2. Однако мятежники были настолько далеки от раскаяния, что даже придумали, как использовать страдания распятых для прямо противоположного воздействия на остальной народ. Они пригоняли к стене родственников перебежчиков и тех горожан, которые были готовы принять условия римлян, и показывали им, что претерпевают от римлян те, кто перебегает на их сторону (ведь они говорили, что распятые были перебежчиками, а не взятыми с боя пленными). И до тех пор пока не открылась истина, это действительно удерживало многих от бегства. Впрочем, были и такие, что тут же бежали к римлянам в расчете на верную казнь, ибо в сравнении с муками голода смерть от руки врага была в их глазах просто избавлением. Многим из схваченных Тит приказал отрубить руки, чтобы их не принимали за перебежчиков и чтобы постигшее их несчастье внушало доверие к ним, и послал их к Йоханану и Шимону со следующим увещеванием: «Не пора ли наконец остановиться и не толкать Тита на разрушение города? И не стоит ли раскаяться хотя бы в последний миг и выиграть таким образом как собственную жизнь и родной город во всем его великолепии, так и, наконец, нераздельно принадлежащий одним только евреям Храм?» Одновременно с этим сам он объезжал насыпи и торопил строителей, показывая, что за словами в скором времени последуют и дела.

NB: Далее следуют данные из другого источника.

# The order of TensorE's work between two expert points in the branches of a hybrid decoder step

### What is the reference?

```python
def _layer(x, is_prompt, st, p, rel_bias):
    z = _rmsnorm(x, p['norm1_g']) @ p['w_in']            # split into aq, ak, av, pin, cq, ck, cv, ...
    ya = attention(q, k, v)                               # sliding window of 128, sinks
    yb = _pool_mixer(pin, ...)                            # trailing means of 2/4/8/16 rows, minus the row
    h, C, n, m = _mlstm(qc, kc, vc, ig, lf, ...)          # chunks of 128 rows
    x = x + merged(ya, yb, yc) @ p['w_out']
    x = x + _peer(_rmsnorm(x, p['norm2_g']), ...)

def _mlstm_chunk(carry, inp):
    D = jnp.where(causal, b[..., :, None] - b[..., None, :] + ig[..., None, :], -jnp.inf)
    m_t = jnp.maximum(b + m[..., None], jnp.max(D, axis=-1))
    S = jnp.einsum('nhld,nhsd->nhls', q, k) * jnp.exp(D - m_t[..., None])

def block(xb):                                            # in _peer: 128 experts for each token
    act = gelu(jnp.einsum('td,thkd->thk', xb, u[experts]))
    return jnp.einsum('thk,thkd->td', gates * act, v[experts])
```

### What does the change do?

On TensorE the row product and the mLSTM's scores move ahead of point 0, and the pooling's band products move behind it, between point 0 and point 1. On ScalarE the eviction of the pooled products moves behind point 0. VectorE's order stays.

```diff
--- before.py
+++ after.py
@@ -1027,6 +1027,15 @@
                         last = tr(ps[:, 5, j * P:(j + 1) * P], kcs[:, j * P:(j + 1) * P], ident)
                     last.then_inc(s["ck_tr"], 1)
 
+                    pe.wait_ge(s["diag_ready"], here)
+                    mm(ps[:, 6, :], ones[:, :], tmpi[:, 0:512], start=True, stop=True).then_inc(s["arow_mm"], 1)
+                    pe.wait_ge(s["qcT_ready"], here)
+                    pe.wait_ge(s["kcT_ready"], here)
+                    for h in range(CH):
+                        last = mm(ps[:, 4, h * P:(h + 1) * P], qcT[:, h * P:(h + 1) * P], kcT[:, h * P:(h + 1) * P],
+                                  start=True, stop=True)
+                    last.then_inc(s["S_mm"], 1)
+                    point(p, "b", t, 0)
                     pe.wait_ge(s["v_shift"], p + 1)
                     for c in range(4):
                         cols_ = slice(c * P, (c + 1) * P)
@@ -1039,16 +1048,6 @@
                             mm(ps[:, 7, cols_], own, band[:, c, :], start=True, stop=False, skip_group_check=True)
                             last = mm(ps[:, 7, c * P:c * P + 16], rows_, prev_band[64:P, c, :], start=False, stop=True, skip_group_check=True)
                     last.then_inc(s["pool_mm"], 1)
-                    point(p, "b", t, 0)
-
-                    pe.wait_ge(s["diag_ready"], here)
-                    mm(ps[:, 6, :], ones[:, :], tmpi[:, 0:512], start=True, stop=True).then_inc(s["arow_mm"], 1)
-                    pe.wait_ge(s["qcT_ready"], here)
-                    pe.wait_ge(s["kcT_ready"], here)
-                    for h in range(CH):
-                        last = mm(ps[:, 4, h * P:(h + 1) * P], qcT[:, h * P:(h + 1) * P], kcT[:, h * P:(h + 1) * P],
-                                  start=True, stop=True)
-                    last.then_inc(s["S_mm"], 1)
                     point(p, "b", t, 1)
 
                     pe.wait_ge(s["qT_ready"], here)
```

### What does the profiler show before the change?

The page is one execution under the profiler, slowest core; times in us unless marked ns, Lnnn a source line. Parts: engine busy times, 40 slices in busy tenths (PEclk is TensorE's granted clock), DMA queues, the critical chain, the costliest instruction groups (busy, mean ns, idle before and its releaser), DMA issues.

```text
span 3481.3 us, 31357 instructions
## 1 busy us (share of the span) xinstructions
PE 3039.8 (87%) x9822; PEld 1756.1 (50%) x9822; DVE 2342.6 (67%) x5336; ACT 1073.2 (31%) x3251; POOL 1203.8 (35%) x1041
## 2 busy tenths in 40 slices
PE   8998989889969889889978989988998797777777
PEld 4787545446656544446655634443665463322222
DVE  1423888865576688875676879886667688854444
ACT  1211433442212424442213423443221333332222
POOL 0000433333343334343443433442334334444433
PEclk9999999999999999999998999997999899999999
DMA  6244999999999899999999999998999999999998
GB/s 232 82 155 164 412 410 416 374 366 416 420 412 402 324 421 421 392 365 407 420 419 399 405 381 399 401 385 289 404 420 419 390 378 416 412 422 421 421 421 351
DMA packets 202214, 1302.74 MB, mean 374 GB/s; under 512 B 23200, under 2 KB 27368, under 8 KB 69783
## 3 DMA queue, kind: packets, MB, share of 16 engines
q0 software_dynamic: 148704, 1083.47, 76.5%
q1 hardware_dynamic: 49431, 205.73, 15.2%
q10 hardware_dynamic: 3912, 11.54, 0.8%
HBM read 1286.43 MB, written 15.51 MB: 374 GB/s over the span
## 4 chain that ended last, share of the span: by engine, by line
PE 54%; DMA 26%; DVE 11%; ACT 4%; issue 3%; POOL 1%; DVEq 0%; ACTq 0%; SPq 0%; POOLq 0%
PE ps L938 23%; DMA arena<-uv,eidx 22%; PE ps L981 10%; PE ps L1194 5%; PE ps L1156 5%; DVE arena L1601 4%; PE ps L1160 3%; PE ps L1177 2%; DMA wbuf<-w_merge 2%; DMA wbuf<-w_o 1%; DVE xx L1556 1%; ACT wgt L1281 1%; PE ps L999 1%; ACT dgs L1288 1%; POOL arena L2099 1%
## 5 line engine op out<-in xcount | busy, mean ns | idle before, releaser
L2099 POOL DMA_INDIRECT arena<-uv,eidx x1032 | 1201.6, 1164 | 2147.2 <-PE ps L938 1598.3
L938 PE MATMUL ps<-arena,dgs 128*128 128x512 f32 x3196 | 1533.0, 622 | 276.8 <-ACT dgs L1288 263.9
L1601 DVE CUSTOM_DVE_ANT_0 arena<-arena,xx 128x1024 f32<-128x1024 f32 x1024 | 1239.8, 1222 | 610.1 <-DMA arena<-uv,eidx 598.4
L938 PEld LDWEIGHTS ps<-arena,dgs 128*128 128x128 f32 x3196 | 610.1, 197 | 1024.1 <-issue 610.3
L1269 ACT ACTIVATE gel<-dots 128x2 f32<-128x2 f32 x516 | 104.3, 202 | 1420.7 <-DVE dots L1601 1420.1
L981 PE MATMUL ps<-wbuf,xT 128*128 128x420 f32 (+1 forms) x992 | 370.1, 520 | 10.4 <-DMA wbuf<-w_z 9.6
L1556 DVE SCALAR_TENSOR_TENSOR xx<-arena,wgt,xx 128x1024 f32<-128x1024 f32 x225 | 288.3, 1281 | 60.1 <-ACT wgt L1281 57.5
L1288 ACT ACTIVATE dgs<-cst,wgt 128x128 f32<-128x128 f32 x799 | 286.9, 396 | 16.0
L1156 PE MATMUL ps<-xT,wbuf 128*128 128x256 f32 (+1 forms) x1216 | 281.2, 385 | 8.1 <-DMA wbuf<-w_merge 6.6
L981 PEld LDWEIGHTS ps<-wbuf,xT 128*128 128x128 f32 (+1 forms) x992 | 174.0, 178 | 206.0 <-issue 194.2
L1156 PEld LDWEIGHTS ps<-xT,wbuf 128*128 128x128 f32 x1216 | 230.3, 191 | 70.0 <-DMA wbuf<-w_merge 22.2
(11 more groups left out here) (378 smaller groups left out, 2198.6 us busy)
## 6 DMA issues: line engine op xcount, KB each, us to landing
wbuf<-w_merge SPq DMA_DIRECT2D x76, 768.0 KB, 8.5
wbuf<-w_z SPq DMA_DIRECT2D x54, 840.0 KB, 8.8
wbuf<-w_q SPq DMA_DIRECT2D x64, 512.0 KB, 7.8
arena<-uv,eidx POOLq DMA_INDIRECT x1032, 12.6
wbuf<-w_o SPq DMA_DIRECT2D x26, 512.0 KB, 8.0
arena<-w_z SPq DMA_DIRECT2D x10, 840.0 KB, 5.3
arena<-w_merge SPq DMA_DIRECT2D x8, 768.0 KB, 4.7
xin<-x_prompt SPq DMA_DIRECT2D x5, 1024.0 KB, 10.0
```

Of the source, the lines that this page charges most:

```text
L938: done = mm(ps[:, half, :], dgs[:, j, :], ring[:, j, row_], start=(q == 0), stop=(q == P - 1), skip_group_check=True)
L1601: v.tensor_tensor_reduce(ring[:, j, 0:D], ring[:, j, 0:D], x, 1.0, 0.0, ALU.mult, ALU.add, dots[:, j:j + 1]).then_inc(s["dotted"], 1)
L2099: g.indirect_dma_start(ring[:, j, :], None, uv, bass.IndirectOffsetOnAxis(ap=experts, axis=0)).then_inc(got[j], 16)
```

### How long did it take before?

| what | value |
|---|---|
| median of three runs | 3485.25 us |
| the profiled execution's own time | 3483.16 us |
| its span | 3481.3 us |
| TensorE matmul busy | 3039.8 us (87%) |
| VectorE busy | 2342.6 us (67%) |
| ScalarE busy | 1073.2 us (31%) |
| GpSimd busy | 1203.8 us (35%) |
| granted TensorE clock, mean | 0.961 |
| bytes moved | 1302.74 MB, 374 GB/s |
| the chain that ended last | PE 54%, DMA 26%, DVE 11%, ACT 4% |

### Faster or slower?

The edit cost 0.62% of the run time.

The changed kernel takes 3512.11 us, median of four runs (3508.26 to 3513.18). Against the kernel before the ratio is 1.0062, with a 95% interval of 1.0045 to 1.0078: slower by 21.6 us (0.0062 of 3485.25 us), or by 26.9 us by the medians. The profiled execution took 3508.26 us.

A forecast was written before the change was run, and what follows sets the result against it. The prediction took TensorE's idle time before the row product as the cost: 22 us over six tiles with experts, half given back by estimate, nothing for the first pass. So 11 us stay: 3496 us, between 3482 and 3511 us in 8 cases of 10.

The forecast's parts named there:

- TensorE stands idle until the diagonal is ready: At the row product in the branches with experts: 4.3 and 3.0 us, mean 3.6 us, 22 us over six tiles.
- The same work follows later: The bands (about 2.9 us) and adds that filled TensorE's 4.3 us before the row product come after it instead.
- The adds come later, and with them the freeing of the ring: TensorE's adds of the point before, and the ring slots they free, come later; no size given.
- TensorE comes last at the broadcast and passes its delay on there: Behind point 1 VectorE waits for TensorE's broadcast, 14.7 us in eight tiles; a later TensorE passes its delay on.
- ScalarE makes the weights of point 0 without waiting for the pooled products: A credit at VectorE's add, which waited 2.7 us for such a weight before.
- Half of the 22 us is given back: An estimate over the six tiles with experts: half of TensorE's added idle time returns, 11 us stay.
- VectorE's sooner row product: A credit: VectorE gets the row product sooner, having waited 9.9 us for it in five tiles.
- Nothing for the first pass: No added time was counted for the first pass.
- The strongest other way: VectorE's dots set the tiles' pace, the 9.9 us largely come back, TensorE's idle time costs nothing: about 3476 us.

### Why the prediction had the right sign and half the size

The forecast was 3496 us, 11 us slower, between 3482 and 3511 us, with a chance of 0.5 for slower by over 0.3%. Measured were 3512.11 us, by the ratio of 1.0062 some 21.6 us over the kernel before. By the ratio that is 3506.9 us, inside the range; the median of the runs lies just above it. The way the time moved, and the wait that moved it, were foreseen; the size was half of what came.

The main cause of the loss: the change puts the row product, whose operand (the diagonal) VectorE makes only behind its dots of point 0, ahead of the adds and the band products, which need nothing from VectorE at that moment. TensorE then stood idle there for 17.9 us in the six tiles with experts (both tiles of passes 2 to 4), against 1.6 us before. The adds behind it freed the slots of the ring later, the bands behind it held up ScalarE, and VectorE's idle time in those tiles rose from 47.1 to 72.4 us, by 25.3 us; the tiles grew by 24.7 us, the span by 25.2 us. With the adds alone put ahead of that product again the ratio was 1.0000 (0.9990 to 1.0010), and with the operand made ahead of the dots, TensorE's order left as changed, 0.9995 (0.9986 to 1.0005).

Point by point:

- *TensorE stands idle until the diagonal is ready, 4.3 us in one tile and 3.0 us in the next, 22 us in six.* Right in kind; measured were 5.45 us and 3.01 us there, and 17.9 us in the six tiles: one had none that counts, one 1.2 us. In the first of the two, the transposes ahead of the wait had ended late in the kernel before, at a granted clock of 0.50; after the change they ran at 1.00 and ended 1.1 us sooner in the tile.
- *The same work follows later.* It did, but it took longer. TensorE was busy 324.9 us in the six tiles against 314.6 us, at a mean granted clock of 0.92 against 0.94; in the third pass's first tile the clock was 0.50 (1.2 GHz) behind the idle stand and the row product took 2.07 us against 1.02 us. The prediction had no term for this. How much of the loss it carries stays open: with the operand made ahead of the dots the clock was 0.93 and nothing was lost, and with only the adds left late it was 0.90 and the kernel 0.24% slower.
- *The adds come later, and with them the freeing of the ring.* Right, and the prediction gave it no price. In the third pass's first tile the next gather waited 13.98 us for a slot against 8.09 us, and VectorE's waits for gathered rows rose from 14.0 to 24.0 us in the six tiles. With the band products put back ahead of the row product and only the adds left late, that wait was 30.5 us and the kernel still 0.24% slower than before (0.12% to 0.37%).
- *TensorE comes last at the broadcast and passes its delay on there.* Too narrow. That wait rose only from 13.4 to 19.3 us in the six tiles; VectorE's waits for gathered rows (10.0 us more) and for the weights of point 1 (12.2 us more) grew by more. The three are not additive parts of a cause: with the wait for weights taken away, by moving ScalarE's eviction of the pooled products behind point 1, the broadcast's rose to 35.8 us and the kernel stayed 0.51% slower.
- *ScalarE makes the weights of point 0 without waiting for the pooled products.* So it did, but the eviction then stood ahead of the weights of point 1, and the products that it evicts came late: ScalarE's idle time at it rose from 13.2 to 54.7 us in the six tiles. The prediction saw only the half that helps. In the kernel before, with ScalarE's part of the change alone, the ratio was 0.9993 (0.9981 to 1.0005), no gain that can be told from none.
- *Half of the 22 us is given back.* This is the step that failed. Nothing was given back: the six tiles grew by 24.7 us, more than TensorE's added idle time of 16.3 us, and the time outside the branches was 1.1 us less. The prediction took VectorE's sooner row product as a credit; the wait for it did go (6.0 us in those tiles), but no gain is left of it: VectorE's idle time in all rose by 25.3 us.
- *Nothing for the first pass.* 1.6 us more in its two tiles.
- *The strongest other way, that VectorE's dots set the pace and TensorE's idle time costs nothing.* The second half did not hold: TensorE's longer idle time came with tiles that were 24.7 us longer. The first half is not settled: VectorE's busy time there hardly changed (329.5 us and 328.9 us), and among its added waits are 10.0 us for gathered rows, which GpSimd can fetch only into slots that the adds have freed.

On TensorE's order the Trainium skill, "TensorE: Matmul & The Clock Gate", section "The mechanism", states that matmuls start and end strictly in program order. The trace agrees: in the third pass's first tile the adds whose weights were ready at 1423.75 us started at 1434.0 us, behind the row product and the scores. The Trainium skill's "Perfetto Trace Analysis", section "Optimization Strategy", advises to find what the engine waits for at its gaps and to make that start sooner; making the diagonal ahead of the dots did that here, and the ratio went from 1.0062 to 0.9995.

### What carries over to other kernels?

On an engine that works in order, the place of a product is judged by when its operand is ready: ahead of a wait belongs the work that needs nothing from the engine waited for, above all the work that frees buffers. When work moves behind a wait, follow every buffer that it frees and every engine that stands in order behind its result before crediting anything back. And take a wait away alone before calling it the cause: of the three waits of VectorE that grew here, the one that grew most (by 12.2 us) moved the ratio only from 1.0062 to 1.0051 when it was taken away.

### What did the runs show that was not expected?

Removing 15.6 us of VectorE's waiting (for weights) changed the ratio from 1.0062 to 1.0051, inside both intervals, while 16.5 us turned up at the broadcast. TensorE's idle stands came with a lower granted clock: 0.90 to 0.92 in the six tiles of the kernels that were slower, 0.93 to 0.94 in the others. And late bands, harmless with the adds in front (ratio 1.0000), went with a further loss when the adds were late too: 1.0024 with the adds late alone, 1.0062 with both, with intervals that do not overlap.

В ответ на это предложение мятежники, однако, только поносили со стены и самого Тита, и его отца. «Смерть мы презираем, — кричали они, — ибо для нас она гораздо желаннее рабства. Пока мы еще дышим, мы будем причинять римлянам столько вреда, сколько в состоянии причинить. Поскольку же, как ты сам сказал, нам предстоит погибнуть, то судьба города нас не волнует; что же касается Храма, то Вселенная — вот лучший Храм, который есть у Бога. Однако и этот Храм будет еще спасен Тем, Кто в нем обитает, Тем, находясь в союзе с Которым мы смеемся над всеми угрозами, весьма еще далекими от осуществления, ибо исход дела зависит от Бога». Вот примерно то, что выкрикивали они вперемешку с бранью.

3. В разгар этих событий прибыл Антиох Эпифан в сопровождении большого числа тяжеловооруженных воинов и с отрядом телохранителей, так называемых македонян. Это были рослые юноши-однолетки, едва вышедшие из отроческого возраста и воспитанные и вооруженные на македонский лад — отсюда и это прозвище, хотя в большинстве своем они далеко уступали македонскому племени. Царь Коммагенский из всех подчиненных римлянам царей пользовался наибольшим счастьем; однако и ему в конце концов пришлось испытать на себе превратности судьбы, так что к старости он являл собою пример того, что до тех пор, пока человек жив, не следует называть его счастливым.

Так вот, этот его сын, появившийся под Иерусалимом еще в пору расцвета своего отца, не скрывал удивления по поводу того, что римляне так медлят с приступом. Сам он был прирожденный воин и в придачу к отваге наделен такой исключительной телесной силой, что его дерзкие предприятия по большей части увенчивались успехом. На его слова Тит с улыбкой ответил, что эта война — их общее дело. Тогда Антиох вместе со своими македонянами сделал приступ на стену. Благодаря силе и сноровке сам он, пока его люди засыпали евреев стрелами, остался невредим, однако его отроки, за исключением немногих, были совершенно смяты снарядами евреев. И хотя они, боясь нарушить обещание, являли в бою чудеса храбрости, в конце концов им, совершенно израненным, пришлось отступить, размышляя о том, что даже настоящим македонянам, чтобы побеждать, нужна была счастливая судьба Александра.